Le sage laissa aussitôt la toile de chanvre et prit des fruits de cotonnier. En poursuivant leur route, ils virent successivement des fils de coton, de la toile de coton, du cuivre blanc, de l’argent blanc, du métal jaune (de l’or). Le sage dit : « Si l’on ne trouve pas de l’or, il faut prendre de l’argent blanc ; si l’on ne trouve pas de l’argent blanc, il faut prendre du cuivre blanc. Quant aux fils de chanvre, si l’on n’en trouve pas, il faut se contenter des tiges. Maintenant, dans ce village, il y a une grande quantité d’or, qui est le plus précieux de tous les métaux. Il faut que vous laissiez vos tiges de chanvre, et moi ma charge d’argent. Nous prendrons tous deux un lourd poids d’or et nous nous en reviendrons.

— J’ai pris ces tiges de chanvre, repartit l’autre ; mon paquet est solidement attaché, et j’ai fait un long voyage en le portant ; je ne puis l’abandonner. Si vous voulez prendre de l’or, vous pouvez suivre votre idée. »

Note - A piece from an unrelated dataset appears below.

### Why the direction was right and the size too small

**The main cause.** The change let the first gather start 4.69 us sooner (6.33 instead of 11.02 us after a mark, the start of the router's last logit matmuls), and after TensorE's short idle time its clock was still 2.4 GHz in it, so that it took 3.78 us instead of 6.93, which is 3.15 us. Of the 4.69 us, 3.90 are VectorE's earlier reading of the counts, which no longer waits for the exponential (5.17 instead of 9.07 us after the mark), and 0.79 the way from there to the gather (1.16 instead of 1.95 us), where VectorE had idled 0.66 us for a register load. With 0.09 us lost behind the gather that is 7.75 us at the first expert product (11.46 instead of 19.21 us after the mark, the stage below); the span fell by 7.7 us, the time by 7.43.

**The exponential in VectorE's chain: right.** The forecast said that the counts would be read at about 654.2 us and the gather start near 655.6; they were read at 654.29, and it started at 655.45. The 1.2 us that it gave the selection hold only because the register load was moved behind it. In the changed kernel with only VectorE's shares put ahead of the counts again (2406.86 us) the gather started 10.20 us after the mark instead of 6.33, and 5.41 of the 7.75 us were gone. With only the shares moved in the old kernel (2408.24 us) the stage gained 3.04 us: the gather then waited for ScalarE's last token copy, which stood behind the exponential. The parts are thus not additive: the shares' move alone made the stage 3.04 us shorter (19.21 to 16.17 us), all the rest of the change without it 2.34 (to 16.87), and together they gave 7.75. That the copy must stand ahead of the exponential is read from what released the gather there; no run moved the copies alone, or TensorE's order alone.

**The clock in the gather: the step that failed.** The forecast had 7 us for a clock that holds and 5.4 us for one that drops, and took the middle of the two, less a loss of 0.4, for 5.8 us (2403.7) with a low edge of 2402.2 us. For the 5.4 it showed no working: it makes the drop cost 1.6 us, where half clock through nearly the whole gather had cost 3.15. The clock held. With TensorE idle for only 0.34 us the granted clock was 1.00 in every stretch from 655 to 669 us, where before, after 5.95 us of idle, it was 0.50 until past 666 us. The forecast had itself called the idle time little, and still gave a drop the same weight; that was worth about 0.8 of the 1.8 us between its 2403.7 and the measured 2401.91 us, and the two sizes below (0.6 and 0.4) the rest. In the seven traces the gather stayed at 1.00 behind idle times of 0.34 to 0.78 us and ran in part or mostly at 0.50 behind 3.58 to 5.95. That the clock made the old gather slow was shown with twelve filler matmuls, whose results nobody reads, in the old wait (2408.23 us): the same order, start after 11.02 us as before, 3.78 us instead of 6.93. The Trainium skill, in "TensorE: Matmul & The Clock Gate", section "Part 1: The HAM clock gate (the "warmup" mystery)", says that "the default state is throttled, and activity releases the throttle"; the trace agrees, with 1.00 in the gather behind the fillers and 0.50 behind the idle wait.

Le sage laissa l’argent, prit une lourde charge d’or et s’en retourna. Ses parents voyant de loin cet homme chargé d’or, furent remplis de joie et allèrent au-devant de lui. L’homme qui apportait de l’or, voyant ses parents accourir à sa rencontre, sentit redoubler sa joie. Quant au fou qui s’en revenait chargé de tiges de chanvre, ses parents ne se réjouirent pas à sa vue, et ne se levèrent point pour aller au-devant de lui. L’homme qui apportait des tiges de chanvre se sentit accablé de douleur et d’indignation.

(Extrait de l’ouvrage intitulé : Tchang-han-king (Dirghâgama soûtra), livre VII.)